Two NCAA Tournament appearances in the first two seasons of college basketball is special. Making those two appearances with the hometown team is even better.

Colorado sophomore point guard Kindyll Wetta graduated from Valor Christian High School in 2021 and came to a CU team that hadn’t been to The Dance in a while. On Saturday, she and the Buffaloes will make their second straight tourney appearance when they face Middle Tennessee in Durham, N.C. (5 p.m. MT, ESPNews).

“That’s why I chose to come to Colorado,” Wetta said. “I wanted to stay home and make an impact in my state and be a part of something like this. It really couldn’t have gone better.”

Wetta verbally committed to CU in the summer of 2019 after her sophomore year at Valor and after a 12-18 season by the Buffs. It was the fourth losing season in five years for CU.

The next season, 2019-20, the Buffs went 16-14 and were expecting a WNIT bid before the COVID-19 pandemic shut down the postseason. When Wetta was a high school senior in 2021, the Buffs went 12-11 and reached the WNIT quarterfinals.

Wetta has been a key part of CU taking the next step over the past two years.

“When I committed here my sophomore year, I couldn’t have imagined anything better than getting to go two times in a row. So yeah, it’s amazing,” she said. “I feel like my freshman year, everything just kind of really fell into place and that’s why we were the kind of team we were. And, obviously it carried over into this year.

“I don’t know that I really had an expectation that we were going into the NCAA tournament (both years), but that’s ultimately why I chose to come here is because I wanted to be a part of a program that was up and coming.”

Over the years, Wetta has watched several other top players from Colorado go elsewhere, including around the Pac-12. Conference powerhouse Stanford currently has three former Colorado stars and Oregon State’s Raegan Beers, the Pac-12 freshman of the year and sixth player of the year, was a high school teammate of Wetta.

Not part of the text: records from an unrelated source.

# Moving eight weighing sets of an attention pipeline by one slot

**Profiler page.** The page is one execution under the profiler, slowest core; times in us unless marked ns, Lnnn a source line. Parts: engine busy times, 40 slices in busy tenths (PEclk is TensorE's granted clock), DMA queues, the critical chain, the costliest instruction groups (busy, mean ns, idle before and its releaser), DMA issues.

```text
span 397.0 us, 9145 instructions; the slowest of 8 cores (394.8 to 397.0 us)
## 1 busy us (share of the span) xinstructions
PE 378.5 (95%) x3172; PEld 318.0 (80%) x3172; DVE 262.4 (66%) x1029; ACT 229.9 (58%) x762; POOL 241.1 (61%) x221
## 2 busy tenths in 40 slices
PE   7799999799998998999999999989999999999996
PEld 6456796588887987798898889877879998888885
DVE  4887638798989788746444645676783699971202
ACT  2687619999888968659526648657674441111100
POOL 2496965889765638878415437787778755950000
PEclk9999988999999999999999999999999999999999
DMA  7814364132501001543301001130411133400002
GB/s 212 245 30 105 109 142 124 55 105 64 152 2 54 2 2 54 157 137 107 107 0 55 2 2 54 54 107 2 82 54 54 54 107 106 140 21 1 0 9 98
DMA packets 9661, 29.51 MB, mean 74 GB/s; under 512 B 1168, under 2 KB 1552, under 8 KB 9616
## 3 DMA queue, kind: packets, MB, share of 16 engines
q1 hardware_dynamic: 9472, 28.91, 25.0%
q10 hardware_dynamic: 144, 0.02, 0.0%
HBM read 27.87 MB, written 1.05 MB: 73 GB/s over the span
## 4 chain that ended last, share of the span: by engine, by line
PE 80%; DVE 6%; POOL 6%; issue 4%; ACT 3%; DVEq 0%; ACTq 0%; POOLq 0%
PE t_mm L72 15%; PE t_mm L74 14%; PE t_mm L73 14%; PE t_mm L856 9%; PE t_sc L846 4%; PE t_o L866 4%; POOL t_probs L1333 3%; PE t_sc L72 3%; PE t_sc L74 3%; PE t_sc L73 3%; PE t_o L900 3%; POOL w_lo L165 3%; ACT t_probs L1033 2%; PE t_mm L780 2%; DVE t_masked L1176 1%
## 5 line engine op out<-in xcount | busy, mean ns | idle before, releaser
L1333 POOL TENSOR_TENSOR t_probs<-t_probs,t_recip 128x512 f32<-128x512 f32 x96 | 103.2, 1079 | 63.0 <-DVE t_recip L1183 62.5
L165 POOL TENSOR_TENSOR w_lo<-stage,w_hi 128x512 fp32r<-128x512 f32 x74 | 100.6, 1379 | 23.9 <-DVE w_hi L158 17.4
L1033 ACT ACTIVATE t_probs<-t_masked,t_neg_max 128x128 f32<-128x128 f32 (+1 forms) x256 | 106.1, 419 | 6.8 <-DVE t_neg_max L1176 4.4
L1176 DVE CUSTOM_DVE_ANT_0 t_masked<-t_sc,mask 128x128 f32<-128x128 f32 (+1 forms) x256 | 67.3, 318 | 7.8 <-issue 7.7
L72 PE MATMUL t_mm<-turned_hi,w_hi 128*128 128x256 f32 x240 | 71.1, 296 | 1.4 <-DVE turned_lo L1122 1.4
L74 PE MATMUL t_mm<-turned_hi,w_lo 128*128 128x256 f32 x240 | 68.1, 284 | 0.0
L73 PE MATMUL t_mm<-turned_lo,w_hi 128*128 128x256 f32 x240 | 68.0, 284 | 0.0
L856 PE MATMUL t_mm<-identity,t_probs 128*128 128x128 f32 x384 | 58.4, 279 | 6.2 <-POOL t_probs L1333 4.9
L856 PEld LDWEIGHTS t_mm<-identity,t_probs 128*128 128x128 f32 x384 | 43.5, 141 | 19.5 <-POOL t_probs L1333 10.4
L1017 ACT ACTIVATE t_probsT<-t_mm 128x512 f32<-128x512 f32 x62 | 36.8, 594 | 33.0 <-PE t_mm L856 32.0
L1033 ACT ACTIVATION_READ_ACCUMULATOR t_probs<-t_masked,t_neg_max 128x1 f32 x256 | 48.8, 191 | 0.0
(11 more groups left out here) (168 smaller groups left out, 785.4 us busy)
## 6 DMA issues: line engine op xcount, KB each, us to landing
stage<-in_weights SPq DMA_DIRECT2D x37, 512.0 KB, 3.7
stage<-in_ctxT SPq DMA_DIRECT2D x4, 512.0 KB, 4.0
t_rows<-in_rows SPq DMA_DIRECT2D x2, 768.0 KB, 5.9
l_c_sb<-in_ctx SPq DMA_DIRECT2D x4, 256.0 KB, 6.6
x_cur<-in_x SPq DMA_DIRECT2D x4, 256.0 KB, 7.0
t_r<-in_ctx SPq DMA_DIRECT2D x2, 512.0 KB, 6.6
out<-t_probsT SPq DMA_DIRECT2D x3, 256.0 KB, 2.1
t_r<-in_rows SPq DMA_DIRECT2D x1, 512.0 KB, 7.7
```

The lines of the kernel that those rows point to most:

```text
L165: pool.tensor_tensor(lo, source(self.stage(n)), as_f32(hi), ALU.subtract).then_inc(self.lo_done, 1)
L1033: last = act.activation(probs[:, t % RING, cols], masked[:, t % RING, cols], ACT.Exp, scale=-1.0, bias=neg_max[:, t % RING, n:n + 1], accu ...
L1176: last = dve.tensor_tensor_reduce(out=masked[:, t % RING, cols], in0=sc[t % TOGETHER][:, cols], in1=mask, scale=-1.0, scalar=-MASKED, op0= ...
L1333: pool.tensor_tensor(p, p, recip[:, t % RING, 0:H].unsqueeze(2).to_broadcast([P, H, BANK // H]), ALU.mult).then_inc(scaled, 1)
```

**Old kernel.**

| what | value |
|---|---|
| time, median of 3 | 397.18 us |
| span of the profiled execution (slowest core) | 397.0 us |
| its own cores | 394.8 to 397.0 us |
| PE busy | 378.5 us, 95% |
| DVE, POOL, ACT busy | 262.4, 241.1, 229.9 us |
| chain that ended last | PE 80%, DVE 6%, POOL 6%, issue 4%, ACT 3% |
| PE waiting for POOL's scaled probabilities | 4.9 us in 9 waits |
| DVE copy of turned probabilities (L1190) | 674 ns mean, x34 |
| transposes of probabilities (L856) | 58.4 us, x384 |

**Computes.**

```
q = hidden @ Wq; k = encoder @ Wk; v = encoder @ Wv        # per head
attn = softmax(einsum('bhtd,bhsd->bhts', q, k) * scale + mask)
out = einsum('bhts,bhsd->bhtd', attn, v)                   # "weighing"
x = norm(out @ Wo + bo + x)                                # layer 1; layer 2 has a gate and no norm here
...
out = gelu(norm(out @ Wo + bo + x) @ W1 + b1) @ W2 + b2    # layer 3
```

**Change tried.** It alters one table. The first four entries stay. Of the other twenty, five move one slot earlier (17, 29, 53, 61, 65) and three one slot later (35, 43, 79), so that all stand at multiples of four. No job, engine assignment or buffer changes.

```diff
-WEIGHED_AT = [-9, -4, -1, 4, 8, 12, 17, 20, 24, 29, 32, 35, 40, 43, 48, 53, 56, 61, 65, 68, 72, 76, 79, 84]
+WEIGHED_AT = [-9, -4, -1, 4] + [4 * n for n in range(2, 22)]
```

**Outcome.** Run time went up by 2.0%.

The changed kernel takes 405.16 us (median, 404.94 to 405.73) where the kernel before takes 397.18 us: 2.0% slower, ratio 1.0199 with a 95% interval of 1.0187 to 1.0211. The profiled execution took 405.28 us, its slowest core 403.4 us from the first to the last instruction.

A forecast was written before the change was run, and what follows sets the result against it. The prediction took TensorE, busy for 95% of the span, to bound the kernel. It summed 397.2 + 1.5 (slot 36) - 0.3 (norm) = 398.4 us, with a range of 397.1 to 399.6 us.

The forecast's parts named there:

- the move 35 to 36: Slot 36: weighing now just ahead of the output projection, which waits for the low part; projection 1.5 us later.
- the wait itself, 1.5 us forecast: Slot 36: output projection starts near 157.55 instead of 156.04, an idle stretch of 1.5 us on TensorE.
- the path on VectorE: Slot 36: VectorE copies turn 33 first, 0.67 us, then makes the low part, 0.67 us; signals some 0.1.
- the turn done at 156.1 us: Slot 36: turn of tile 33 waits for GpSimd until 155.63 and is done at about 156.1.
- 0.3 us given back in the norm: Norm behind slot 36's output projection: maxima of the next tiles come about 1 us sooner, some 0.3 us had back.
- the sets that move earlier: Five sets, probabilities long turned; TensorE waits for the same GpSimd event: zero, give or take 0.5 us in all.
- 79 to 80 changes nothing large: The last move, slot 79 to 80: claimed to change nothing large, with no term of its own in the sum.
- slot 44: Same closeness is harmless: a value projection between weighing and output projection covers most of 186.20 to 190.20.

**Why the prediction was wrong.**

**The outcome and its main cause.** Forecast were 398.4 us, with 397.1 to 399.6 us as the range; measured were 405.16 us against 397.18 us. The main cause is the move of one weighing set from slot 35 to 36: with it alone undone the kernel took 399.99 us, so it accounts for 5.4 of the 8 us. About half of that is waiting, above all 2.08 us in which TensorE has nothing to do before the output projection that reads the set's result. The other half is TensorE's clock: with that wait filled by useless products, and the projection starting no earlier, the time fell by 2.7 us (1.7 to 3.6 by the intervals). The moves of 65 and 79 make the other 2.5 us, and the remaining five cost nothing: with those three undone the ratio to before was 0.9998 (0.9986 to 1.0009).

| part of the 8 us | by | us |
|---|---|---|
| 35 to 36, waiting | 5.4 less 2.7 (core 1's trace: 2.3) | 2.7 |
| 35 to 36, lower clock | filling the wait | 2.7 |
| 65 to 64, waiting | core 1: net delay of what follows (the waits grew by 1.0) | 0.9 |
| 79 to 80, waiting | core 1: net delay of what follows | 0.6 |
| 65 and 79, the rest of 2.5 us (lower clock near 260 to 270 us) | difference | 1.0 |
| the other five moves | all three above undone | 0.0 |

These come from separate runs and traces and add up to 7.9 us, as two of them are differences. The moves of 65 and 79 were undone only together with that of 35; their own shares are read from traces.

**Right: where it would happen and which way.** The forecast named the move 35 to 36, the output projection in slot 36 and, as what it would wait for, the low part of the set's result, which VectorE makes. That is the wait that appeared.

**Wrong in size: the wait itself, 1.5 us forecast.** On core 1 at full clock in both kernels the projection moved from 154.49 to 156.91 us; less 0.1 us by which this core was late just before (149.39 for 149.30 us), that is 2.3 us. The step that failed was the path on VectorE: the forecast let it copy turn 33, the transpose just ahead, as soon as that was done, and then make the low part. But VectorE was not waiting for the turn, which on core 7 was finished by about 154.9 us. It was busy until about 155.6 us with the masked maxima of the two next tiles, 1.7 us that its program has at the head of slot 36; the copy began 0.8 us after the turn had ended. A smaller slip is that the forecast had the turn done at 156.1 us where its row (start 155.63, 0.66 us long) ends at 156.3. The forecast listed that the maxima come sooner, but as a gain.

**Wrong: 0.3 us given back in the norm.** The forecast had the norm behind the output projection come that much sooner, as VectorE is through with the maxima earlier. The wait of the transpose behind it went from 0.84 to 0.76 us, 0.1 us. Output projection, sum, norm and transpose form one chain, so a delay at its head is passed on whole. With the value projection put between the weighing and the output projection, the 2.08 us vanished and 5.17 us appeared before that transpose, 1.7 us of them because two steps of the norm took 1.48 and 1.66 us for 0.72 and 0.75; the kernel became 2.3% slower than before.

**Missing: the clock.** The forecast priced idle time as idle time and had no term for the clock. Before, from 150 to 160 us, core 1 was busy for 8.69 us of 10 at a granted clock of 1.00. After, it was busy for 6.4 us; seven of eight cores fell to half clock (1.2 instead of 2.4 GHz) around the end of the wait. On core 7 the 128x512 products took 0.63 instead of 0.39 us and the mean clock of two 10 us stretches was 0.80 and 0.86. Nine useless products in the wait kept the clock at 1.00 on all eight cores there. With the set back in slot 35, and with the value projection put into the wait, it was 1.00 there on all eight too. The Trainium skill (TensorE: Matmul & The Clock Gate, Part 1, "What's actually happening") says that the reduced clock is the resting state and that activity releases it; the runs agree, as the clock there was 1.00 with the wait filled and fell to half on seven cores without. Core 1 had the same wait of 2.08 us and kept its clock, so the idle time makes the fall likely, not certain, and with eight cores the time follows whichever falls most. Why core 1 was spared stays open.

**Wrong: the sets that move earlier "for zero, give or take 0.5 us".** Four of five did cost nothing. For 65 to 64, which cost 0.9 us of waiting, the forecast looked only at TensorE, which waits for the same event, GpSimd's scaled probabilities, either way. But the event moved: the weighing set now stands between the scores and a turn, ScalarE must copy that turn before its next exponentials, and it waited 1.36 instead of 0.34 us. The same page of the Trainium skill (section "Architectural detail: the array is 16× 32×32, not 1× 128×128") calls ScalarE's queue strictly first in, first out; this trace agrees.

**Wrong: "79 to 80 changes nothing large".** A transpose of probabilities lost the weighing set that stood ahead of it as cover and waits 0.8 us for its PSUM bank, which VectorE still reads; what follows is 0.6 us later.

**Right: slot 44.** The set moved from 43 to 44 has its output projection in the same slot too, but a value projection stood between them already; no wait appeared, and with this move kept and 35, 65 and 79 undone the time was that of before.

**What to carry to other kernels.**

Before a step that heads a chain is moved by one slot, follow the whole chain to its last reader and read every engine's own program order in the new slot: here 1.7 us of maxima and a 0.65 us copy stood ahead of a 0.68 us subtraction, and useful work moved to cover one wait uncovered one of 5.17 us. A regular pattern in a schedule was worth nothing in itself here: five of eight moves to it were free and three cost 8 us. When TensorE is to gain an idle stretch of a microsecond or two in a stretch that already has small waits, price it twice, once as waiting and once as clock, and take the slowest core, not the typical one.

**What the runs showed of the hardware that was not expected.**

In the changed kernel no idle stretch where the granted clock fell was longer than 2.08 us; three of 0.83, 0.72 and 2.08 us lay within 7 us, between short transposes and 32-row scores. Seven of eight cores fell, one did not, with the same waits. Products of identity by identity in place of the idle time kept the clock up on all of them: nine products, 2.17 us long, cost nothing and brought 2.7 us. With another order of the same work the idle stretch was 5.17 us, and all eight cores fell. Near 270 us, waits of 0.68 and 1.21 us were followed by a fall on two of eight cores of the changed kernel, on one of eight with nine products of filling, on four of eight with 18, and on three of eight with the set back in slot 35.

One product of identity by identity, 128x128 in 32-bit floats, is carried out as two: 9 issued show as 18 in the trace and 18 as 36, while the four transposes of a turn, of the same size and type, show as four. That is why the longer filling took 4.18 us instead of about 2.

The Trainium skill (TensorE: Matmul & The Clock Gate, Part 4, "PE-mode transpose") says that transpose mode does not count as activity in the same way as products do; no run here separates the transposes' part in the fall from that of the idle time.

Wetta is hoping CU’s rise will lead to more of the state’s top players to consider the Buffs.

“People that were a grade above me and my grade literally all went to Stanford, or elsewhere,” she said. “Now, that this is the program that it is (growing), you’re kind of starting to see a little bit of shift in upcoming recruits and where their minds are at and so I think that’s awesome.”